That night an angel appeared in the shape of an old school friend of mine.  Her son had been diagnosed at 17mths and it was her that had sent me a PM via Facebook on Wednesday night to encourage me to take Miss A to the doctors. She brought in a bad of goodies including her son’s favourite hypo treatments; a can of fanta, jellybeans, fruit jelly. Things for Miss A to do in hospital and a block of chocolate that became my dinner for the next 5 nights, but most of all she and her dad – who also has diabetes sat and talked to me when I know they must have been tired and she had her own children to look after. It was so nice just to talk to someone who had been doing this for years and was still sane and could tell me it would be OK.

The saddest day was Monday.  It was Monday that my little girl turned to me while we were having her shower and said, “When I go home, do I still have to have all these needles”. This was the moment I had been dreading. How to explain to a six year old that their carefree life of eating, playing, learning, laughing and sleeping was going to be forever punctuated by endless finger pricks and injections…  That day in that tiny shower cubicle was the closest I ever came to crying in front of her.

2013-11-22 16.43.52

That was the first time I heard her say a phrase that is now a common part of our daily dialogue. “I wish I didn’t have diabetes”. I certainly use stronger phrases when out of earshot of the kidlets. That day I watched the light go out of her eyes. She was lethargic, she was sad. She didn’t want to do anything, I guess that is what a depressed six year old looks like.

Tuesday she started asking if she could do her fingerpricks herself. I had a lump in my throat the first time I heard her ask if she could do it. I was so proud of her.  We spent the rest of the morning learning to inject plastic bellies and then they handed over the needles to us and we had to practice on our daughter.
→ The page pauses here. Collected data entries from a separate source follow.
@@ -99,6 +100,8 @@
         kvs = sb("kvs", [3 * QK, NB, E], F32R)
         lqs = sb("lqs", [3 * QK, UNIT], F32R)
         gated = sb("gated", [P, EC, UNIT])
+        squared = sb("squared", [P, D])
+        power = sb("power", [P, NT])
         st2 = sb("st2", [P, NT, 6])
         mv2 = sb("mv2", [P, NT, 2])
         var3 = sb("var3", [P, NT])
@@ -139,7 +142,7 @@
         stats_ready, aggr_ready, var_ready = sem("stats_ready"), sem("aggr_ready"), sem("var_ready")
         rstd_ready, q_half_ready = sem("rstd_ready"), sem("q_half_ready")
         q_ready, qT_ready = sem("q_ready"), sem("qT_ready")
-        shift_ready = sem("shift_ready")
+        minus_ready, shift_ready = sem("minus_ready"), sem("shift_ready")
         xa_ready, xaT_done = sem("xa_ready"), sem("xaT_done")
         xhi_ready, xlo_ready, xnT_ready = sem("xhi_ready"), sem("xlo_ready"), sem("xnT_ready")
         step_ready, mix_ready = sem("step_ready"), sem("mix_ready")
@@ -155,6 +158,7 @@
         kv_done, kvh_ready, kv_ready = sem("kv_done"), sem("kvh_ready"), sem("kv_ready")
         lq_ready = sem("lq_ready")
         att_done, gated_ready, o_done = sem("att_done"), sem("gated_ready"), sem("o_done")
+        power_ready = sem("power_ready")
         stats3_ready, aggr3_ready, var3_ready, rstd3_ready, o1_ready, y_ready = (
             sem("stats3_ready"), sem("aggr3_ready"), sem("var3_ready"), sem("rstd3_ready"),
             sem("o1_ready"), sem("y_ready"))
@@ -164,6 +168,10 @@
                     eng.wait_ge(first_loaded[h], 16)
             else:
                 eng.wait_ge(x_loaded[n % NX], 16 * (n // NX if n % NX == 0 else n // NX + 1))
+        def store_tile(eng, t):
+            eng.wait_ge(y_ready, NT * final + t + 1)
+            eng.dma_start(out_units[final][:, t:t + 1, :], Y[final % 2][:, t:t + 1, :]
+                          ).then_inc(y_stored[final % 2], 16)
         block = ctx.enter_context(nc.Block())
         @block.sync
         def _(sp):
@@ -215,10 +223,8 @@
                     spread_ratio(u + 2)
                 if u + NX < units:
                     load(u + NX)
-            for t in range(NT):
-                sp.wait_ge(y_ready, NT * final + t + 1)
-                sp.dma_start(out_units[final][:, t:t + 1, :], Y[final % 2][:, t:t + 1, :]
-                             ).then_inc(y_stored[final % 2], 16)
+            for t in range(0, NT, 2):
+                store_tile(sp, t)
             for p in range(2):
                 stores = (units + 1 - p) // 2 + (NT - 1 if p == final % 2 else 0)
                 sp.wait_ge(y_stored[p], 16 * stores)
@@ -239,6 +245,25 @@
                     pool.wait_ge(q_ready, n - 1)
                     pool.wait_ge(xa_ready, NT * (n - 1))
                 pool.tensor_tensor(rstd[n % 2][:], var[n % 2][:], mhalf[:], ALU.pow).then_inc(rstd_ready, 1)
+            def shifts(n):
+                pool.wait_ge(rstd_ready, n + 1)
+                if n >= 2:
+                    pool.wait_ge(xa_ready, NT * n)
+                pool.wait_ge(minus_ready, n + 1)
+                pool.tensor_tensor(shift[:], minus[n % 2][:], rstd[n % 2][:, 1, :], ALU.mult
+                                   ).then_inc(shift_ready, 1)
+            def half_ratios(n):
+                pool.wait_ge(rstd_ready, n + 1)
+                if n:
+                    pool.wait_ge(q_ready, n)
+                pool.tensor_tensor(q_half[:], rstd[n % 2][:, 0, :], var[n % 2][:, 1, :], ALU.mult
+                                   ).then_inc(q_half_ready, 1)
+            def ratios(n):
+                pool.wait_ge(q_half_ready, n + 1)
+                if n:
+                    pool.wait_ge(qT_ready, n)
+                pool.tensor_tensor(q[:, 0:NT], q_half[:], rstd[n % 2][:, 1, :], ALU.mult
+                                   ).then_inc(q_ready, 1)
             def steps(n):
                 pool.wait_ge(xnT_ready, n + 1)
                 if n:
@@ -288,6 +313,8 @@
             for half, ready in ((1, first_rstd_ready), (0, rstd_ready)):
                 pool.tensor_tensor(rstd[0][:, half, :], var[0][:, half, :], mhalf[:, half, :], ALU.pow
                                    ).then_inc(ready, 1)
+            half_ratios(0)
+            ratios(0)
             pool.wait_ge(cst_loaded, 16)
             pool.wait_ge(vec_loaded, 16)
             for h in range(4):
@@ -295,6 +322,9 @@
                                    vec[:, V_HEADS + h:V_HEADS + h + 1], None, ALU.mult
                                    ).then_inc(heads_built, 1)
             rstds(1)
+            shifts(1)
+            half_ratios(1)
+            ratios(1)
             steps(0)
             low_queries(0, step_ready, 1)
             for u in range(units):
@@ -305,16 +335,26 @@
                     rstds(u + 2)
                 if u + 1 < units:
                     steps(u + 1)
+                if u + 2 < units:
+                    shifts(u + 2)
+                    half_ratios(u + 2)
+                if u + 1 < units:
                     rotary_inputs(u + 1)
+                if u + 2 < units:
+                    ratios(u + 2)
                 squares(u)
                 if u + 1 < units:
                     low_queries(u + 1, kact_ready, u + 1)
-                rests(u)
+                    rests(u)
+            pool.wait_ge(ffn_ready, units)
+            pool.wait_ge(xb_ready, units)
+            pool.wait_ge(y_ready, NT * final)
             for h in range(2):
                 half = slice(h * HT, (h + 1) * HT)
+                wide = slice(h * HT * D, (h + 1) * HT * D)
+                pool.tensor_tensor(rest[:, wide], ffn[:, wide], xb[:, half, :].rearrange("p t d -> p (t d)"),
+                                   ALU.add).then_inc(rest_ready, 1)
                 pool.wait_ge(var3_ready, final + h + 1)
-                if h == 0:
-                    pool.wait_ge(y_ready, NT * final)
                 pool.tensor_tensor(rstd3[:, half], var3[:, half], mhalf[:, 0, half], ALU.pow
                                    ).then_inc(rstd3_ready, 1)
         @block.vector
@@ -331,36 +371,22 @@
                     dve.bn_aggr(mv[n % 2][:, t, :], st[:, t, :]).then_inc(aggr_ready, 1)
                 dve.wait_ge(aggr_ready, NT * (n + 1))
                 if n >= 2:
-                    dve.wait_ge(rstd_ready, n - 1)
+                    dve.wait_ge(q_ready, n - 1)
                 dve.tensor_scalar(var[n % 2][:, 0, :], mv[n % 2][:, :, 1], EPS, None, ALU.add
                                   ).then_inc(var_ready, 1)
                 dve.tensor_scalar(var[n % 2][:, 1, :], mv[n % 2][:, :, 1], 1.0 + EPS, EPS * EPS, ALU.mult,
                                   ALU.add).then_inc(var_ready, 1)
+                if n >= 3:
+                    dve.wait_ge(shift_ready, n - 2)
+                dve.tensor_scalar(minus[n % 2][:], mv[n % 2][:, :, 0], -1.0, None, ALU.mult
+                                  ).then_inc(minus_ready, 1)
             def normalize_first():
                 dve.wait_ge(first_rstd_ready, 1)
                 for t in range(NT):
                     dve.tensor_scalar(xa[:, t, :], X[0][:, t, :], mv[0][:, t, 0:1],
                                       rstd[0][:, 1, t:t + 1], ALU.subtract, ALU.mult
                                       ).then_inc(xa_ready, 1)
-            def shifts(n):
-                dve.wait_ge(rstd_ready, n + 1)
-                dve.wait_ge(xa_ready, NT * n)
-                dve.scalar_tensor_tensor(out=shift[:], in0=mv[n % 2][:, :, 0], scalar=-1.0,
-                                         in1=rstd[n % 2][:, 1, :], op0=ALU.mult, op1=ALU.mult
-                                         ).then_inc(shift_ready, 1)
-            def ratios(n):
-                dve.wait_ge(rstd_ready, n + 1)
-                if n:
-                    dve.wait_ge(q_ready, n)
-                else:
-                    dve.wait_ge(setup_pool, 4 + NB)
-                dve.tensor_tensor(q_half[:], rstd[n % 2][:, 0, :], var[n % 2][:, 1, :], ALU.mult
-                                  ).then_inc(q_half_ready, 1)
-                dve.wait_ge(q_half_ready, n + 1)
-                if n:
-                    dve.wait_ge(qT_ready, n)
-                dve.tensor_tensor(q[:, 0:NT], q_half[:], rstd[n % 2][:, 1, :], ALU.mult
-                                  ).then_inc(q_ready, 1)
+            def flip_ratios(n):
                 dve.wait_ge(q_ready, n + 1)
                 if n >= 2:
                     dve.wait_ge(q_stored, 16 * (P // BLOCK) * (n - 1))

Tuesday night we were given a leave pass to go to the kids school concert. Our first taste of experiencing this new world on our own.  My little girl was so scared of leaving the hospital – have to say I was pretty freaked out myself. It’s like that day when you leave the hospital with your first child and you are sitting in the car with this person that you are now entirely responsible for. We were now her pancreas, and can I just say I had no idea what a complex job being a pancreas actually is.

Wednesday they let us out. We gathered our supplies, loaded up our many bags and set out on our new journey. Since then I have discovered that living with diabetes is very much like having a newborn.  Getting out of the house takes twice as long, you can’t leave without a ton of stuff you never had to have before including a blood glucose monitor, insulin pen, needles, sharps container, food… some days it seems the list is endless.

Most days I am left wondering if we will ever get back to a point that feels like normal. Where we can go out and not worry about what we are going to eat and when. A friend of mine gave me the advice to not make everything about diabetes, which is hard when Miss A’s life depends on it. But in the last week there have been moments when I can see the light at the end of the tunnel. An hour or two has passed without me thinking about diabetes, blood sugars and insulin.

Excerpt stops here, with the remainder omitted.